**Problem details:** Extract all lines that hold "have" from the records below.

**Exercise material:**
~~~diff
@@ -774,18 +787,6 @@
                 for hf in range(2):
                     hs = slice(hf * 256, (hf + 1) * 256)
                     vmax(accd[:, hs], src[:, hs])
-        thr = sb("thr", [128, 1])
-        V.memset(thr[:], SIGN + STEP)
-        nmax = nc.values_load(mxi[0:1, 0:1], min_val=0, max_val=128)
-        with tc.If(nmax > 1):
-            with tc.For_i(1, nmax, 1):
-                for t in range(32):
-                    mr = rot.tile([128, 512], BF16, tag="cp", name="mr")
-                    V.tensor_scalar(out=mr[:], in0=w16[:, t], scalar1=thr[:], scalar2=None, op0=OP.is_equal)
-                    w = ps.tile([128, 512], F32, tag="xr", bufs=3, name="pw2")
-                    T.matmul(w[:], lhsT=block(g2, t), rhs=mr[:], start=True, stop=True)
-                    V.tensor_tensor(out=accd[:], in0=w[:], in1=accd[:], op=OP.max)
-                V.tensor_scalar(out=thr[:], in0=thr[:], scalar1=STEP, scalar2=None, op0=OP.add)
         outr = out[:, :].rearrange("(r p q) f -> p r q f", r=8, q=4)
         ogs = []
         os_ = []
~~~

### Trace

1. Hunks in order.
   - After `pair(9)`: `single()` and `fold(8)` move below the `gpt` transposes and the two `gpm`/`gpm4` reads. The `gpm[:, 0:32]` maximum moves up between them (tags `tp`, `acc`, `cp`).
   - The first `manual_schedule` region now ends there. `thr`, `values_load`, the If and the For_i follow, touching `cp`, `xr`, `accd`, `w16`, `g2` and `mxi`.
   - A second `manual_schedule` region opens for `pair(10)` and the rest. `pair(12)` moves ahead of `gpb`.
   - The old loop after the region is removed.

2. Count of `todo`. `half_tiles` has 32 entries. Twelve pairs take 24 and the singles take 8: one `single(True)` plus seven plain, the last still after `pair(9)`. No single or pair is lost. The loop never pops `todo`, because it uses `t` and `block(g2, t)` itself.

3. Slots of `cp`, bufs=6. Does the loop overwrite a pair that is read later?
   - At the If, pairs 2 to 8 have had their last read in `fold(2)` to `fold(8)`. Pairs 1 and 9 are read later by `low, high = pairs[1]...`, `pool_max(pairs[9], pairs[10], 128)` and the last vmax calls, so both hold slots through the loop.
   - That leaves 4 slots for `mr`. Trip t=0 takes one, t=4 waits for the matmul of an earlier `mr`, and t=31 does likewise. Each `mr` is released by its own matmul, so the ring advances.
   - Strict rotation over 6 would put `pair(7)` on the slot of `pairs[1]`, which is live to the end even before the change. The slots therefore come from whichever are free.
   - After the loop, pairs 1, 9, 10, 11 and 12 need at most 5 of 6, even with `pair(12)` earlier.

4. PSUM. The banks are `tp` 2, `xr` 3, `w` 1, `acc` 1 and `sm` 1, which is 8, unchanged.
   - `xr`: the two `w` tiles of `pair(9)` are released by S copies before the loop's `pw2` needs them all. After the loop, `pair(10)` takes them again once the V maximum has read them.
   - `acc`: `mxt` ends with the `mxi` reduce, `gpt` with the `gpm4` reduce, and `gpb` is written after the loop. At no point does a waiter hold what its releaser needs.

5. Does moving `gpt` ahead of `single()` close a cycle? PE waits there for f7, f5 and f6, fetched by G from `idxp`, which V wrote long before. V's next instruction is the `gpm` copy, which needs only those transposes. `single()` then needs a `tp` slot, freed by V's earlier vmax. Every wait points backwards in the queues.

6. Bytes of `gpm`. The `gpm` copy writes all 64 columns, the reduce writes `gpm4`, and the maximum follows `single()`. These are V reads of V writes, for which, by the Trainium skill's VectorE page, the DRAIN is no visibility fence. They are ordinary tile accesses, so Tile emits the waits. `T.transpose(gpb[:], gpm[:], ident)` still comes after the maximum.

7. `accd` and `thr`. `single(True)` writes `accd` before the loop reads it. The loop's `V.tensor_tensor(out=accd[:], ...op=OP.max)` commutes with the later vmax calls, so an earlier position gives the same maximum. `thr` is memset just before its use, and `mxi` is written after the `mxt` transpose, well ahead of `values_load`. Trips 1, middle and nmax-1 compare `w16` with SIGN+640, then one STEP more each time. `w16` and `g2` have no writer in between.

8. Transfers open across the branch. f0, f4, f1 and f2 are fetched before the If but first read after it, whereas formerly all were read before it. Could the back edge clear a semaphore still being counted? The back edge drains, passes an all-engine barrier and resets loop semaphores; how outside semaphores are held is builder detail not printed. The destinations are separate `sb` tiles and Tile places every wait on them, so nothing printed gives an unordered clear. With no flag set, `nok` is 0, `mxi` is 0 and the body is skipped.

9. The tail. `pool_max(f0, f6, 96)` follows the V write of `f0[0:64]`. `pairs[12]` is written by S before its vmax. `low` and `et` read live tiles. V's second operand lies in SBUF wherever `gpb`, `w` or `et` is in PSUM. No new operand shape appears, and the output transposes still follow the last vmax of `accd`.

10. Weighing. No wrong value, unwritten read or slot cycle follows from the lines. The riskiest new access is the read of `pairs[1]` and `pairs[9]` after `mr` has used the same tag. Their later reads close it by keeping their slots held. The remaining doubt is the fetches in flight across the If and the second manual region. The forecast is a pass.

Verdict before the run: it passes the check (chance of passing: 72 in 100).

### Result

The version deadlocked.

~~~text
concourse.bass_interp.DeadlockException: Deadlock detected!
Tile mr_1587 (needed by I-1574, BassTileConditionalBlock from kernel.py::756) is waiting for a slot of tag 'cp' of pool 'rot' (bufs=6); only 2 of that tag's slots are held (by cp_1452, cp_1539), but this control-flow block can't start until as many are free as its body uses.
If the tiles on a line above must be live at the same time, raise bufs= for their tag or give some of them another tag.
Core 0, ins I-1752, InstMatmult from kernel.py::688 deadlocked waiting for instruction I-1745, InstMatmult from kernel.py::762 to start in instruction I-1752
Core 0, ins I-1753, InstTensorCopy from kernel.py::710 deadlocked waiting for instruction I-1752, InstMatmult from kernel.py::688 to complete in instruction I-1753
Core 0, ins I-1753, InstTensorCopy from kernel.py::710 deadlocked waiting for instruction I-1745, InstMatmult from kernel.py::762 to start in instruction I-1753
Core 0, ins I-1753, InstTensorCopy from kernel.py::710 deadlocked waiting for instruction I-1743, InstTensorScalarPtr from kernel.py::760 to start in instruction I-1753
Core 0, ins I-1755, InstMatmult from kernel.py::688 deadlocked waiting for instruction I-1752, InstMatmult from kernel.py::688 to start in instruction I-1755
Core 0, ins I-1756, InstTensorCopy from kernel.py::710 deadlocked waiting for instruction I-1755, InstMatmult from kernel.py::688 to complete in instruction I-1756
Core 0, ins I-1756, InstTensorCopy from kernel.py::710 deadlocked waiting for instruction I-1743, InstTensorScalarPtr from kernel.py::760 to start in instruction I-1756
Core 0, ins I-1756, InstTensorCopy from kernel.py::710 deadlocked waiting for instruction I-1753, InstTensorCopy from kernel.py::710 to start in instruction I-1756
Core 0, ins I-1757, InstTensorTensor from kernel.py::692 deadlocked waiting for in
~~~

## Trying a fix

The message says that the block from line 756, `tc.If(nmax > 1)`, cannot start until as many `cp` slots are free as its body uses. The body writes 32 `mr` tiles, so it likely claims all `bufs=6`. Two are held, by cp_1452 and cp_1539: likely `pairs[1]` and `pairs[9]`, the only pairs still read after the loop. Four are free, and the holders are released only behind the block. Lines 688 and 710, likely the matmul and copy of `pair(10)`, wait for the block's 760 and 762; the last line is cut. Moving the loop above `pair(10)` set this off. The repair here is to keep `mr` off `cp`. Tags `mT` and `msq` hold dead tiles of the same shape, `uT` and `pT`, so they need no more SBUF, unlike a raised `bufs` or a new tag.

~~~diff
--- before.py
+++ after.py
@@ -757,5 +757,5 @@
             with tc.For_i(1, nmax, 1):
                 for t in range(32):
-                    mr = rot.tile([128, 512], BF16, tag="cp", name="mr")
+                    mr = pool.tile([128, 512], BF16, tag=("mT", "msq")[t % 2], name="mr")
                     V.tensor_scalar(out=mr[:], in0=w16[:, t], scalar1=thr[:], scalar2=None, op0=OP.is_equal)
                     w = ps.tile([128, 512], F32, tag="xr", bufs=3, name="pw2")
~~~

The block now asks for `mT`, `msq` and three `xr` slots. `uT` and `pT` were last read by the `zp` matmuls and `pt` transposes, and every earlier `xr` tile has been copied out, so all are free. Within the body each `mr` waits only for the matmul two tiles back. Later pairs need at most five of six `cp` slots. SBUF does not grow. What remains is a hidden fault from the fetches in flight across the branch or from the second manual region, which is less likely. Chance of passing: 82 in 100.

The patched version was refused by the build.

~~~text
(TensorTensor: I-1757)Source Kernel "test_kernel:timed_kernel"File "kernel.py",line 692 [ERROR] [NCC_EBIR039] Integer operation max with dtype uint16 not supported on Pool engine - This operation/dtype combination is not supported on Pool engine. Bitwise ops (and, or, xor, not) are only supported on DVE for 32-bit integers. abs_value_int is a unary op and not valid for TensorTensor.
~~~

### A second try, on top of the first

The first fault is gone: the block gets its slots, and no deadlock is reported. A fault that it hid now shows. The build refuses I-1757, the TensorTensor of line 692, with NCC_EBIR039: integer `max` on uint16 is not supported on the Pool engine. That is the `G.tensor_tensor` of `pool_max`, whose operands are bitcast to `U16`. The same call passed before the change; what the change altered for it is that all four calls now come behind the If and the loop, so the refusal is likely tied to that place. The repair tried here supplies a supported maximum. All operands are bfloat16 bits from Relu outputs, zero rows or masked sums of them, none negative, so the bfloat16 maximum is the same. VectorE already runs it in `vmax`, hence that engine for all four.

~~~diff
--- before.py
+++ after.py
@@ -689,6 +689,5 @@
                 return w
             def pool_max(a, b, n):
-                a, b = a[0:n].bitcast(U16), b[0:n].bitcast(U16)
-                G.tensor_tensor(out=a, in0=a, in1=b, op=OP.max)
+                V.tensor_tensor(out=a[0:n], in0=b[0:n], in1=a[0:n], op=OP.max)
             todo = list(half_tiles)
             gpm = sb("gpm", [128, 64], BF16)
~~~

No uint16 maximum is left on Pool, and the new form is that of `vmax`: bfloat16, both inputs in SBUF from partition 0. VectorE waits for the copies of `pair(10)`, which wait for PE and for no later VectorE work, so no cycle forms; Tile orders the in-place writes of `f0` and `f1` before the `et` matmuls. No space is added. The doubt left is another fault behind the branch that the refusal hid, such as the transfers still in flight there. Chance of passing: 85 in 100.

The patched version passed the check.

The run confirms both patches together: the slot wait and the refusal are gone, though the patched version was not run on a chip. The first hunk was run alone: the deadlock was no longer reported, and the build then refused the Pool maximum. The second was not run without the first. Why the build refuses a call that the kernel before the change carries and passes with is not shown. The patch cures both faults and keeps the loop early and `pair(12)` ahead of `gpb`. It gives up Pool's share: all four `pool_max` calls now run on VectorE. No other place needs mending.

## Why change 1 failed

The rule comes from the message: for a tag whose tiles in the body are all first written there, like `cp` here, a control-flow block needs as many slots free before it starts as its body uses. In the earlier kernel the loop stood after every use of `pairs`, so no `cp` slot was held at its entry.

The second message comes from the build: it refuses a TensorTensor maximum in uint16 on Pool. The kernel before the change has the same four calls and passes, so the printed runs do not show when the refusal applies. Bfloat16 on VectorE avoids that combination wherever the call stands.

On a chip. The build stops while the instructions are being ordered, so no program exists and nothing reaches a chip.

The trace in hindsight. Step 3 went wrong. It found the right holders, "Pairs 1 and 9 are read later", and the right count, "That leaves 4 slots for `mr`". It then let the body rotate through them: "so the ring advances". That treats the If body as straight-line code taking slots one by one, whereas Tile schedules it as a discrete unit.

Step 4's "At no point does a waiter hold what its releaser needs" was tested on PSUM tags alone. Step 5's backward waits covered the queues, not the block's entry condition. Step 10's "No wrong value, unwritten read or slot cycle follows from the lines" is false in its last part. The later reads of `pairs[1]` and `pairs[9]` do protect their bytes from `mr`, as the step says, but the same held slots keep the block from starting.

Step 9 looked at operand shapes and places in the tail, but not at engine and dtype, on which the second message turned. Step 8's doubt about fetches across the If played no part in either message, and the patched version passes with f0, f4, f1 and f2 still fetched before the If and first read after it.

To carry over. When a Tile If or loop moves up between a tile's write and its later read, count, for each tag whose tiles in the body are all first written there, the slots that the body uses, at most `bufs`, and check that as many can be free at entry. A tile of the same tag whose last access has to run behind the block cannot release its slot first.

**Task answer:**
   - At the If, pairs 2 to 8 have had their last read in `fold(2)` to `fold(8)`. Pairs 1 and 9 are read later by `low, high = pairs[1]...`, `pool_max(pairs[9], pairs[10], 128)` and the last vmax calls, so both hold slots through the loop.
7. `accd` and `thr`. `single(True)` writes `accd` before the loop reads it. The loop's `V.tensor_tensor(out=accd[:], ...op=OP.max)` commutes with the later vmax calls, so an earlier position gives the same maximum. `thr` is memset just before its use, and `mxi` is written after the `mxt` transpose, well ahead of `values_load`. Trips 1, middle and nmax-1 compare `w16` with SIGN+640, then one STEP more each time. `w16` and `g2` have no writer in between.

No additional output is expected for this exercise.